Au Nord et au Nordeste du Brésil, les socio-écosystèmes côtiers forment une mosaïque interconnectée : herbiers marins, récifs, zones sableuses ou vaseuses, mangroves, estuaires et océan ouvert s’y rencontrent, constituant un réseau écologique essentiel au maintien de la vie marine.


Parmi eux, les récifs figurent parmi les écosystèmes les plus riches en biodiversité. Les récifs coralliens, fréquents dans les mers tropicales, sont formés par l’accumulation des squelettes calcaires des coraux.

Ces récifs hébergent une grande diversité d’invertébrés, comme les langoustes, ainsi que de nombreux poissons emblématiques, tels que le poisson-perroquet bleu, ou encore les requins bouledogues, souvent redoutés mais pourtant essentiels au bon fonctionnement des écosystèmes marins.

À l’instar des mangroves, les récifs jouent un rôle de barrière naturelle en dissipant l’énergie des vagues et en atténuant l’impact des tempêtes. L’extraordinaire biodiversité qu’ils abritent soutient des activités de pêche vitales pour de nombreuses communautés côtières.


des composés issus d’organismes marins sont déjà utilisés dans le traitement de maladies telles que le cancer, les inflammations ou les pathologies cardiovasculaires.


Les coraux participent par ailleurs à la séquestration du carbone, en fixant du CO₂ sous forme de carbonate de calcium, jouant ainsi un rôle actif dans la régulation du climat.

Pendant longtemps, les récifs ont été utilisés comme matériau de construction, mais cette pratique est aujourd’hui interdite. Pourtant, les récifs coralliens restent menacés par de nombreux facteurs.





L’augmentation des températures provoque la mort des zooxanthelles — des microalgues symbiotiques indispensables aux coraux — ce qui entraîne leur blanchiment et met leur survie en péril. Ce phénomène est renforcé par l’acidification des océans, qui réduit la capacité des coraux à fabriquer leur squelette de carbonate de calcium, les rendant plus fragiles face aux maladies et à l’érosion.


La pollution marine, notamment les rejets d’eaux usées, favorise la prolifération d’algues envahissantes qui remplacent les coraux, surtout dans les zones où la surpêche a réduit les populations de poissons herbivores, essentiels pour contrôler ces algues.
Des espèces exotiques telles que le corail solaire (Tubastraea spp.) ou le poisson-lion (Pterois volitans) entrent également en compétition avec la faune locale, perturbant l’équilibre des écosystèmes.
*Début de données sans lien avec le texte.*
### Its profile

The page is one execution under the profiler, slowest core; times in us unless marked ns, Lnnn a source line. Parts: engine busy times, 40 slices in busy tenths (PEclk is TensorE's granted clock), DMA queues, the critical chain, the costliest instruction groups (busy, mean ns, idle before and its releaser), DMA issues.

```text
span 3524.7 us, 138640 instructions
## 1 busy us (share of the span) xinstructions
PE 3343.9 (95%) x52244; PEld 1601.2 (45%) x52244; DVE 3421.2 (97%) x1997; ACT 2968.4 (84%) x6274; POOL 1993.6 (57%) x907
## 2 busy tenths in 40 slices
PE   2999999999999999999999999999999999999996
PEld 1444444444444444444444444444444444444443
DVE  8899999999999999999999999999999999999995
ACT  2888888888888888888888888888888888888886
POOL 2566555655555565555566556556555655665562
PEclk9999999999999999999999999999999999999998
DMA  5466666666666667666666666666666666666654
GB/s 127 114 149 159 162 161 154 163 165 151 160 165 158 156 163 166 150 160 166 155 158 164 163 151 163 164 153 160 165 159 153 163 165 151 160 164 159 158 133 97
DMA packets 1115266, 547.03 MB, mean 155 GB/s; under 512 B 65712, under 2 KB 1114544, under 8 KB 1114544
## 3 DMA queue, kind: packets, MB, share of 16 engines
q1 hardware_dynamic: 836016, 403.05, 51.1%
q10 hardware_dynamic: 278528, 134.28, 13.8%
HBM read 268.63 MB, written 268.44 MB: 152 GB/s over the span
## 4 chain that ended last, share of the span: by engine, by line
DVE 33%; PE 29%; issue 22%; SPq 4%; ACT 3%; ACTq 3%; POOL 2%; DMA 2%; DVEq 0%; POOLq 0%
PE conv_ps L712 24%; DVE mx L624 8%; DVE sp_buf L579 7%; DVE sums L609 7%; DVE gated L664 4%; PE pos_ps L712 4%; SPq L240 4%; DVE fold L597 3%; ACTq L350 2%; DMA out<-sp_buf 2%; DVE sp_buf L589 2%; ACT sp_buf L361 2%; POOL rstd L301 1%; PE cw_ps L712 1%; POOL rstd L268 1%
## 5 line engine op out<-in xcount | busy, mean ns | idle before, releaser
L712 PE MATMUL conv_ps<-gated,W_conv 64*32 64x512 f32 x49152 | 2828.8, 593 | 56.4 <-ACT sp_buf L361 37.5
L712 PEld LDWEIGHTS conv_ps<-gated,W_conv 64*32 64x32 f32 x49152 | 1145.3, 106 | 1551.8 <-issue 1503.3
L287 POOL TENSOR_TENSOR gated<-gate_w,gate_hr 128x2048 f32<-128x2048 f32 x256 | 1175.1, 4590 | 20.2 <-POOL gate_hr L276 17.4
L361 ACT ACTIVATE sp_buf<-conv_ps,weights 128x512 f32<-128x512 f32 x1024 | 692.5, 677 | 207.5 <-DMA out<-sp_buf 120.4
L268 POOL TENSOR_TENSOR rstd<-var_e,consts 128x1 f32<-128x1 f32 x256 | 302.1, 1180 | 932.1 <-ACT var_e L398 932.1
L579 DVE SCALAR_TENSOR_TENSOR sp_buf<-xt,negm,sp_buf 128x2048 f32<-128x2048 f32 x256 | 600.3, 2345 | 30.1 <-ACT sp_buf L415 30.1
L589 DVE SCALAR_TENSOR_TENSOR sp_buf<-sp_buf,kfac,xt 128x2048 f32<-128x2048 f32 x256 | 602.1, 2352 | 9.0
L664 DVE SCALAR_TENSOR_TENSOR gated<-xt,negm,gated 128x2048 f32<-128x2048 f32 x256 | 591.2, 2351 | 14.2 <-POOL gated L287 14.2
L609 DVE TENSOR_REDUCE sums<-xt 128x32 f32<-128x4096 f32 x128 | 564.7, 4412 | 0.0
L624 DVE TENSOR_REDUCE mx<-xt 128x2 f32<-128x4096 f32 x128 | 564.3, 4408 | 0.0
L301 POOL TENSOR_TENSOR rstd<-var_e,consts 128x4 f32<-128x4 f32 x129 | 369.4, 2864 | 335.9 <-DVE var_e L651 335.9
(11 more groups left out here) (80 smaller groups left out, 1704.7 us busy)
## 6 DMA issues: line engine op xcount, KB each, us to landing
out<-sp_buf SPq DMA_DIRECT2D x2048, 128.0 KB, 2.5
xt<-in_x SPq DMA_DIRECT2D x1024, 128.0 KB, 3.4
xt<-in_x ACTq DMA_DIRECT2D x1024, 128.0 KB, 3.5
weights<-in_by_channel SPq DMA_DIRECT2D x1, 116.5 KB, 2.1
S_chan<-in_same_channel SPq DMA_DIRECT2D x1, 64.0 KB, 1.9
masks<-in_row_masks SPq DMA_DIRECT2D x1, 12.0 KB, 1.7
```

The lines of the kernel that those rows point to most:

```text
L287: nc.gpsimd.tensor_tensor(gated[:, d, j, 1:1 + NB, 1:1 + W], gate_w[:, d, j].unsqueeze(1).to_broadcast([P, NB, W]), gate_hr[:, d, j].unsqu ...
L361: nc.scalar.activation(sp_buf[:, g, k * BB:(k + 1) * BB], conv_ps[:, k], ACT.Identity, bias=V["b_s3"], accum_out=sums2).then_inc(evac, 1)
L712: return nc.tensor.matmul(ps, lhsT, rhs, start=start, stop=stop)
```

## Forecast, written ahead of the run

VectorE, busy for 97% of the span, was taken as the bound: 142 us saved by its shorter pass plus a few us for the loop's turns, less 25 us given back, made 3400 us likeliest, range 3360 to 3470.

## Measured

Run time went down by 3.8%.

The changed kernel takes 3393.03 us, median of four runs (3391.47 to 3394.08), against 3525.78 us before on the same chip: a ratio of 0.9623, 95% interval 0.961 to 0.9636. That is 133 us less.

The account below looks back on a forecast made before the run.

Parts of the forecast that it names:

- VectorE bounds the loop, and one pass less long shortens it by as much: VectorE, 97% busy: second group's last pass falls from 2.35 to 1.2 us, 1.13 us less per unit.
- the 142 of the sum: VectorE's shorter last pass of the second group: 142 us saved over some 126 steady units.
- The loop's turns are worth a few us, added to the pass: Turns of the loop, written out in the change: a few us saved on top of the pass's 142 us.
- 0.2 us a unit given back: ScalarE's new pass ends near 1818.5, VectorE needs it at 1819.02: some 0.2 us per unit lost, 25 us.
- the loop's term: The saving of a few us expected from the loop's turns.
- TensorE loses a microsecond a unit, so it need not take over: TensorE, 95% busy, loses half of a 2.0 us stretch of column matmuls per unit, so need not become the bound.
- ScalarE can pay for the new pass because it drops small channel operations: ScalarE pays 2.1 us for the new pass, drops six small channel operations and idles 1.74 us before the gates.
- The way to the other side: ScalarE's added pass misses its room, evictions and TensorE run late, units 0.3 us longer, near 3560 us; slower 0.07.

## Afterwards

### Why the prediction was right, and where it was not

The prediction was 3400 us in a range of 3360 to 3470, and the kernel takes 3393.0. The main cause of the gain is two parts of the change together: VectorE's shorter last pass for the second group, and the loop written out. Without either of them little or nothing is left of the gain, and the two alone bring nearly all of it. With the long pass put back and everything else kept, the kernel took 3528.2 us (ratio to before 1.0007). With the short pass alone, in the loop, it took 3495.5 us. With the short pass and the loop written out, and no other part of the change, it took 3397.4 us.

Enfin, un tourisme mal encadré représente une menace importante, notamment dans des zones comme les piscines naturelles de Porto de Galinhas (Pernambuco, Brésil). Le piétinement des coraux, le nourrissage des poissons et la circulation intense de bateaux peuvent gravement endommager ces écosystèmes fragiles.
Le groupe TAPIOCA étudie les socio-écosystèmes côtiers à différentes échelles, en combinant l’étude des processus physiques, écologiques et sociaux. Pour mieux comprendre ces environnements complexes nous menons des expéditions océanographiques le long du plateau continental, ainsi qu’autour de l’atoll das Rocas et de l’archipel de Fernando de Noronha.
À Fernando de Noronha, nous utilisons de plus petites embarcations équipées de caméras sous-marines et de sondeurs acoustiques afin d’identifier les principaux motifs de distribution de la biodiversité.


Le long des côtes, nous embarquons à bord de bateaux de pêche, notamment de crevettiers, pour suivre l’évolution des pêcheries et mieux comprendre la dynamique des espèces exploitées ou non.
Toutes ces données spatialisées sont précieuses pour améliorer la gestion des ressources marines, en particulier dans le cadre de la planification spatiale marine. Elles contribuent, entre autres, à la mise en place de zones marines protégées conciliant la préservation de la biodiversité et le maintien des pratiques culturelles et des activités traditionnelles.

Tout ce que nous rejetons sur terre finit, tôt ou tard, dans la mer. Les socio-écosystèmes côtiers sont directement touchés par les effluents des rivières, les déchets domestiques et les pollutions plastiques. En évitant de jeter nos déchets dans l’environnement, en limitant l’usage du plastique à usage unique, nous contribuons à réduire ces sources de pollution.


En tant que touristes, nous devons garder à l’esprit que ces milieux sont fragiles : mieux vaut les observer que les toucher ou les piétiner.
En tant que scientifiques, nous cherchons à favoriser une gestion plus inclusive des milieux marins. Cela passe par la production de nouvelles connaissances, mais aussi par la reconnaissance et la valorisation des savoirs traditionnels. Notre objectif : contribuer à une planification marine qui protège à la fois les écosystèmes et les communautés humaines qui en dépendent le plus directement.